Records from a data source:
'''

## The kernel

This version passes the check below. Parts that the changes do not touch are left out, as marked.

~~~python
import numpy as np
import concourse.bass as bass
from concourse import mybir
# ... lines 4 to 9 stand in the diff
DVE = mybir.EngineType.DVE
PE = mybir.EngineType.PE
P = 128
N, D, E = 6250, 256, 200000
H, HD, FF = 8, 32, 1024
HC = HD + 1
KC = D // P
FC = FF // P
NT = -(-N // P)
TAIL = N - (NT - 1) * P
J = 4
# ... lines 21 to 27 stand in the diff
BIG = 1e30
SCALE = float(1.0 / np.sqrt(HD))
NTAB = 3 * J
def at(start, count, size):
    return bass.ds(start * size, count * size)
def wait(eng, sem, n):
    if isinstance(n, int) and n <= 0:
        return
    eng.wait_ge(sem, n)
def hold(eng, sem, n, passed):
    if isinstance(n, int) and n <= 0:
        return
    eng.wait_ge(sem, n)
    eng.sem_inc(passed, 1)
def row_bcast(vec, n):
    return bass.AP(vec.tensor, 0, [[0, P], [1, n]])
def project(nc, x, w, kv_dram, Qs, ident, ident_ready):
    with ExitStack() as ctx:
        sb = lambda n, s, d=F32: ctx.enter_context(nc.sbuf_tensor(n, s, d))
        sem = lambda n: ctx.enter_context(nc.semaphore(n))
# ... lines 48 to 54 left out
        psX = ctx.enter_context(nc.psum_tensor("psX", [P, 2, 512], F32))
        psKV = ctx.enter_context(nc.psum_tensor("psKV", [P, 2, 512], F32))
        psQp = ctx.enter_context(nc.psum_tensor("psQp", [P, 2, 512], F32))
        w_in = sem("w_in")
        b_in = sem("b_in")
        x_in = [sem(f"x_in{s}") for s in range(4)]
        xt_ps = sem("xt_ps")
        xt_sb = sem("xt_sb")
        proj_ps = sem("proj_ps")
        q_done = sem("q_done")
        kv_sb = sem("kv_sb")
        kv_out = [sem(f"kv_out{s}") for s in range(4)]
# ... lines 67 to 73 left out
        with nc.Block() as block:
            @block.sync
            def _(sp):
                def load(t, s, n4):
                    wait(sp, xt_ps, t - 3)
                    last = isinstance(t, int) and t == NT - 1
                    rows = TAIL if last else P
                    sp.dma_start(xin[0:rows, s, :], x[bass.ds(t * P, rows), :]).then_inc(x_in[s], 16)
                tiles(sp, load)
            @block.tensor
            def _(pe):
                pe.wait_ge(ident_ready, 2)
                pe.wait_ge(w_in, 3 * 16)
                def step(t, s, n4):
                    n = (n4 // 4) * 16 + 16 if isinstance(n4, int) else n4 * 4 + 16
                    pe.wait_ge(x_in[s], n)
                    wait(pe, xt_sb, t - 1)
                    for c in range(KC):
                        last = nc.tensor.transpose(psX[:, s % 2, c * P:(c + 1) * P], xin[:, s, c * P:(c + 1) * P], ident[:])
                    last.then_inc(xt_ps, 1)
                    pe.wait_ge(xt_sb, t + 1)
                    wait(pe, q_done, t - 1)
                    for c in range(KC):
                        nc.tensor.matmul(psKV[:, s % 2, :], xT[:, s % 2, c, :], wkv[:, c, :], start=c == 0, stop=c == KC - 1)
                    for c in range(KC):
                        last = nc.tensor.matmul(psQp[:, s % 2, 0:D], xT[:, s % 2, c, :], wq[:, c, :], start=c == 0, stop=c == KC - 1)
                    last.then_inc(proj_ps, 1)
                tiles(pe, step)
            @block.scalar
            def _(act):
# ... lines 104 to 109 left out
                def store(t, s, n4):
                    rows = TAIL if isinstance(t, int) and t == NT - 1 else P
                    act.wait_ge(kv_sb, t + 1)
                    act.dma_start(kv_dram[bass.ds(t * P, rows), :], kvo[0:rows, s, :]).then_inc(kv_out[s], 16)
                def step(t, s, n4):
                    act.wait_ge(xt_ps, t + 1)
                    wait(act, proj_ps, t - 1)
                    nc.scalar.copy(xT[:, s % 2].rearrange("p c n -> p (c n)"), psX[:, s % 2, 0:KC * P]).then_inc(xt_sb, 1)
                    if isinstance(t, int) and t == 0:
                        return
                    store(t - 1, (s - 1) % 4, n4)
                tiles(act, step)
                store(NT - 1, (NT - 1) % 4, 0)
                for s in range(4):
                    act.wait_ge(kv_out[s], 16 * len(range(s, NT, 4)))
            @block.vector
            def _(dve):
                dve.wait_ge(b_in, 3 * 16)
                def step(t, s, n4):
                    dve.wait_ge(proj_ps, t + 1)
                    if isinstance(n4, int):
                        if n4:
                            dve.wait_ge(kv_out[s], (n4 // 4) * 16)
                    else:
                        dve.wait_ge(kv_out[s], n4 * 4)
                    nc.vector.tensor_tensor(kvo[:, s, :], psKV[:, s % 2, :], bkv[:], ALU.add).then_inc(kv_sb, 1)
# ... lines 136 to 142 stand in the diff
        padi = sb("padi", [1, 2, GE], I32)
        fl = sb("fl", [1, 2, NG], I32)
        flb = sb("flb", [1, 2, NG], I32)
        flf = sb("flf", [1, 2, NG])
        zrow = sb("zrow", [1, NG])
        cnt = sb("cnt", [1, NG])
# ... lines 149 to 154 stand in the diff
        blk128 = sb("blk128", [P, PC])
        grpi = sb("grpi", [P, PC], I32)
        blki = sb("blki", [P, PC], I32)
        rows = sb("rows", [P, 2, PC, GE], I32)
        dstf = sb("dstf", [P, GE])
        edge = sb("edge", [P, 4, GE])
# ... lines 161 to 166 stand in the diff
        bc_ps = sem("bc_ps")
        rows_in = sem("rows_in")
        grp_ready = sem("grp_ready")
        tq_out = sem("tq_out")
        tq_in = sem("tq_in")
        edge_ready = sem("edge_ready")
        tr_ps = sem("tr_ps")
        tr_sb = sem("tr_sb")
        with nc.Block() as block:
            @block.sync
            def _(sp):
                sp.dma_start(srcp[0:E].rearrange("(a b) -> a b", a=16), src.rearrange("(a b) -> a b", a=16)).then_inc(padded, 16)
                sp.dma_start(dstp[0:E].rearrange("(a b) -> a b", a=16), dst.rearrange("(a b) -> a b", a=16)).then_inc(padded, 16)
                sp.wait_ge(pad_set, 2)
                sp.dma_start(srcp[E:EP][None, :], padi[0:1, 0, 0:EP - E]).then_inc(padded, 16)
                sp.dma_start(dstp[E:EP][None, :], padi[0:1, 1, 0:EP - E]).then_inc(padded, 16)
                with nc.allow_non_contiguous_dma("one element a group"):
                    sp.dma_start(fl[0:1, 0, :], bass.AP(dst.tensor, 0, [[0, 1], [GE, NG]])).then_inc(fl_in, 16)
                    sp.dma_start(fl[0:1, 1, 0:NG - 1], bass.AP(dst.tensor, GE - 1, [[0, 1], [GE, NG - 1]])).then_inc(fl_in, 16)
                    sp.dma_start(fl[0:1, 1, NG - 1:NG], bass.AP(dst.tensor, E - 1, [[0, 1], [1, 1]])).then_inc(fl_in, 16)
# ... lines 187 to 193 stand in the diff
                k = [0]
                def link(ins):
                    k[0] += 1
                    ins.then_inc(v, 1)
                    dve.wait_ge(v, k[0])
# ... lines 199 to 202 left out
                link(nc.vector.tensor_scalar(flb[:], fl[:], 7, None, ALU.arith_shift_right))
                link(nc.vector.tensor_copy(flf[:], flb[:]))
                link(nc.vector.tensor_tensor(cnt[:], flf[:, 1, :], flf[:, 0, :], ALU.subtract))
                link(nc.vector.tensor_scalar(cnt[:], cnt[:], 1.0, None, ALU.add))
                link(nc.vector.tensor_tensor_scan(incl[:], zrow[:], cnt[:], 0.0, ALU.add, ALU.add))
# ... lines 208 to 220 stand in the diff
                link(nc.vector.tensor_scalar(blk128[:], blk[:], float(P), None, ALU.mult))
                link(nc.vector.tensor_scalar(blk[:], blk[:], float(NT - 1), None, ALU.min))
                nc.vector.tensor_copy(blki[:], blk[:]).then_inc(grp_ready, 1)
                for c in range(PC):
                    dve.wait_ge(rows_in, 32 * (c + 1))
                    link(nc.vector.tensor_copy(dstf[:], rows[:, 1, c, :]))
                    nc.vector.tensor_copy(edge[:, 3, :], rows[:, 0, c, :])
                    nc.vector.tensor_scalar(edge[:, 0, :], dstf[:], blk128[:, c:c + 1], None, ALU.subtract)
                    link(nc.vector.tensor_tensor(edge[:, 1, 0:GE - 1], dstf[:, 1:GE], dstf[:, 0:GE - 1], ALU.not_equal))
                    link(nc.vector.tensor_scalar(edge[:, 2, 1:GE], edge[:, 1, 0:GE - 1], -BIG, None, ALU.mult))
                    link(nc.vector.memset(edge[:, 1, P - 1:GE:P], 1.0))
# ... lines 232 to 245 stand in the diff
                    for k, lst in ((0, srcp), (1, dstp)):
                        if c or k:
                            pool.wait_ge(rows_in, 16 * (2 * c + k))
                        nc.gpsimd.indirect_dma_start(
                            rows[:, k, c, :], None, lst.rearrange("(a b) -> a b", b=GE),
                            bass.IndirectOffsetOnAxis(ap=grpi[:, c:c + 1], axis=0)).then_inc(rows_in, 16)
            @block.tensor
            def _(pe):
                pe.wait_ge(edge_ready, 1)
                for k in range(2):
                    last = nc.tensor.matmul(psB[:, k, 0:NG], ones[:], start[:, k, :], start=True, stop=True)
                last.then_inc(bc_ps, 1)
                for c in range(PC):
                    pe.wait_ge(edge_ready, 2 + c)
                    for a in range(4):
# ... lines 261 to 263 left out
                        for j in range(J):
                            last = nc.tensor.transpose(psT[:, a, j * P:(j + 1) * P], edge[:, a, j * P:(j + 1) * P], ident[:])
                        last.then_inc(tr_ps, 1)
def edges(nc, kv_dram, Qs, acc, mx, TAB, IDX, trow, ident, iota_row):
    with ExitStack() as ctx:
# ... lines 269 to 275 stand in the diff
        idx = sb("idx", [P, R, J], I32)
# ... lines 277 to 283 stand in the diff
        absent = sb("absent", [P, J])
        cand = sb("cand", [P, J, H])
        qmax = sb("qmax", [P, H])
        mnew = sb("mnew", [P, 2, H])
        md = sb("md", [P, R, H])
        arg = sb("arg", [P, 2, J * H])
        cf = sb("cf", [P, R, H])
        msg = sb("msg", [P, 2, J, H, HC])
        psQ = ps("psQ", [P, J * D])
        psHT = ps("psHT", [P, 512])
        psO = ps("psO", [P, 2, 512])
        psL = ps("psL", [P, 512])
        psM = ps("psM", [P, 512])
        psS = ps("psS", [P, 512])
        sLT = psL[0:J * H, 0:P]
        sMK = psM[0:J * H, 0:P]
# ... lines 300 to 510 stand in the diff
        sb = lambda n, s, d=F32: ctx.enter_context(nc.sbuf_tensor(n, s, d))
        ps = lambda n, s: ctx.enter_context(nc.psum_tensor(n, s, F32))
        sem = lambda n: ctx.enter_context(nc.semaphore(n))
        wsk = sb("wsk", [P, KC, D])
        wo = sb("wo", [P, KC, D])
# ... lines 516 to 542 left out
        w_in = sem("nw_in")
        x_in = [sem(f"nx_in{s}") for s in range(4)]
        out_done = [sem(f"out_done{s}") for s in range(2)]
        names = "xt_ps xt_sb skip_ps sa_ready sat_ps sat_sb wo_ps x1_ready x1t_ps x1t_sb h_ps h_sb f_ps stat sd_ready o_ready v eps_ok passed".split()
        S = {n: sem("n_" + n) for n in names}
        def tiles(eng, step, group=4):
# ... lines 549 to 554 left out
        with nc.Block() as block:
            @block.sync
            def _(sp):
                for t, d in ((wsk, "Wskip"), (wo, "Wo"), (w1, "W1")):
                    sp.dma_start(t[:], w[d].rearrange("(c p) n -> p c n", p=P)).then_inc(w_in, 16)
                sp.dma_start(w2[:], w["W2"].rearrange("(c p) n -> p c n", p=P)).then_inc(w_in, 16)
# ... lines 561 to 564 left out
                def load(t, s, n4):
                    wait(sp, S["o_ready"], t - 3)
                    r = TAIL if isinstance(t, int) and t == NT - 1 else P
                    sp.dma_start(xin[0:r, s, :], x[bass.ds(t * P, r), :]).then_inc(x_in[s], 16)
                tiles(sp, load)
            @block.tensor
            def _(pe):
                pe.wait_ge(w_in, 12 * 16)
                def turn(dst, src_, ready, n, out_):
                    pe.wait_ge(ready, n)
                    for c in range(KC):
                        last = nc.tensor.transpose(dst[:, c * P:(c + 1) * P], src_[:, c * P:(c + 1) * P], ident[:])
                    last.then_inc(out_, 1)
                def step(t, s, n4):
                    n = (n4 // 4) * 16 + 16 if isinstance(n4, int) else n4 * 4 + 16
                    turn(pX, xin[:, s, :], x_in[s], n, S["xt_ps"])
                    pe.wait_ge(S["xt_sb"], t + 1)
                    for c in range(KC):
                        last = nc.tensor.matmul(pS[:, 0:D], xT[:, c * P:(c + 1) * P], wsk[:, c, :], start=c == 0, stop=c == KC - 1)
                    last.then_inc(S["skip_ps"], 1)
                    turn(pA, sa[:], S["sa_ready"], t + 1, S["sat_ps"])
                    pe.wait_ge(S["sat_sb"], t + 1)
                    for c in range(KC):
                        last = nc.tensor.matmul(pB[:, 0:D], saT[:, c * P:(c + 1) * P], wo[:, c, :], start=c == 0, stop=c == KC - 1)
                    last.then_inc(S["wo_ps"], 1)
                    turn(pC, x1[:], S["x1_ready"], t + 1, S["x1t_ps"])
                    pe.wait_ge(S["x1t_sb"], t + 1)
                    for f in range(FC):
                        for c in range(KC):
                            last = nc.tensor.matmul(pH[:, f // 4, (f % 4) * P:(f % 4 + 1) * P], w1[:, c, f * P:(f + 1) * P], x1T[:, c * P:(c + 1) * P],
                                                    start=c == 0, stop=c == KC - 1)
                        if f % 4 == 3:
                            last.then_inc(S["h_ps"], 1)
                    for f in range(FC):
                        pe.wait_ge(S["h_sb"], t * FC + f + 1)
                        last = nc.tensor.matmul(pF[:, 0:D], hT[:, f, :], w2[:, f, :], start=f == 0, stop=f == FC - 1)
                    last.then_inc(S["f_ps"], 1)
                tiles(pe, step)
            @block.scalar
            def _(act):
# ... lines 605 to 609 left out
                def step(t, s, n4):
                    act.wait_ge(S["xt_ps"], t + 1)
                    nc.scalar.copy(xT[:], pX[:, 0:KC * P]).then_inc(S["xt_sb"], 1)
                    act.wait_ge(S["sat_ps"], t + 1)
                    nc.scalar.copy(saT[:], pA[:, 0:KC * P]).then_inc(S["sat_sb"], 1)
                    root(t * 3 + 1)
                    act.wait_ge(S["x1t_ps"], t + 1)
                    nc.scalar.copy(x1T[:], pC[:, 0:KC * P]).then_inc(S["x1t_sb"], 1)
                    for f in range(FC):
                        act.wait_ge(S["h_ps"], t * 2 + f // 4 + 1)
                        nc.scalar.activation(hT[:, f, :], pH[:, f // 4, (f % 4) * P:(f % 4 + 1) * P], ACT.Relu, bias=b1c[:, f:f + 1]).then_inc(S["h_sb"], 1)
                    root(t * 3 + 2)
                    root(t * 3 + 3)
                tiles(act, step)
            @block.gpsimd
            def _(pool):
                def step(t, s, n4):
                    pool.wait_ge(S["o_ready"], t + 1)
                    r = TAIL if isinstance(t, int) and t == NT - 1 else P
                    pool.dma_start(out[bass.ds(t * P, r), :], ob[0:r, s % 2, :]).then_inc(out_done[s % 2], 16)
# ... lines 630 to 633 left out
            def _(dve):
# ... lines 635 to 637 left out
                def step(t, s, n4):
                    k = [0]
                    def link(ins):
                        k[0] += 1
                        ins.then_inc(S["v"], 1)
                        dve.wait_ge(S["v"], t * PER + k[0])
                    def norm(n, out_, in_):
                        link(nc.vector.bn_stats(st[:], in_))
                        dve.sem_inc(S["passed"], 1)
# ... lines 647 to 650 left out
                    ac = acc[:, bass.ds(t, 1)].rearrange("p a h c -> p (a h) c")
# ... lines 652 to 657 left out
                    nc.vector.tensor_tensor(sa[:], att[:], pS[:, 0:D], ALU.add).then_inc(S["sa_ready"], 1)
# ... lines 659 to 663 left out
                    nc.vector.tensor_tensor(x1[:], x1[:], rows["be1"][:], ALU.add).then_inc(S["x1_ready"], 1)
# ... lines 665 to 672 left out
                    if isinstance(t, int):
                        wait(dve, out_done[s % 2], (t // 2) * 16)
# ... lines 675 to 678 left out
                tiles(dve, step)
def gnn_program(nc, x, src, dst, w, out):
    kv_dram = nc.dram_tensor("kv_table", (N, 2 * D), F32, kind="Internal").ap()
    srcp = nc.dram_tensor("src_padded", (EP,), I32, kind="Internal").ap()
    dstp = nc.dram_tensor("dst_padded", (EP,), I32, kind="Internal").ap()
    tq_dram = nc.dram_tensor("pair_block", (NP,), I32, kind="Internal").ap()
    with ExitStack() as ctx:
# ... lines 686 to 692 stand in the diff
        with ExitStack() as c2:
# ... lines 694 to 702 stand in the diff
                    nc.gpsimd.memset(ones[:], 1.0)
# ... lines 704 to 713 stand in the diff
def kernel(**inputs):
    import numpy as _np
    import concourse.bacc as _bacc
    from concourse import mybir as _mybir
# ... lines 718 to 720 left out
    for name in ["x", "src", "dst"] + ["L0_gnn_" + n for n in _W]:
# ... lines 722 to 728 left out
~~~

'''

» **ACTIVITY**: Each line above from the one with "link(nc.vector.memset(edge[:, 1, P" up to and including the one with "# ... lines 261 to 263 left out" must be set down exactly, and no line outside that span may appear.

» **FINISHED TASK**:
                    link(nc.vector.memset(edge[:, 1, P - 1:GE:P], 1.0))
# ... lines 232 to 245 stand in the diff
                    for k, lst in ((0, srcp), (1, dstp)):
                        if c or k:
                            pool.wait_ge(rows_in, 16 * (2 * c + k))
                        nc.gpsimd.indirect_dma_start(
                            rows[:, k, c, :], None, lst.rearrange("(a b) -> a b", b=GE),
                            bass.IndirectOffsetOnAxis(ap=grpi[:, c:c + 1], axis=0)).then_inc(rows_in, 16)
            @block.tensor
            def _(pe):
                pe.wait_ge(edge_ready, 1)
                for k in range(2):
                    last = nc.tensor.matmul(psB[:, k, 0:NG], ones[:], start[:, k, :], start=True, stop=True)
                last.then_inc(bc_ps, 1)
                for c in range(PC):
                    pe.wait_ge(edge_ready, 2 + c)
                    for a in range(4):
# ... lines 261 to 263 left out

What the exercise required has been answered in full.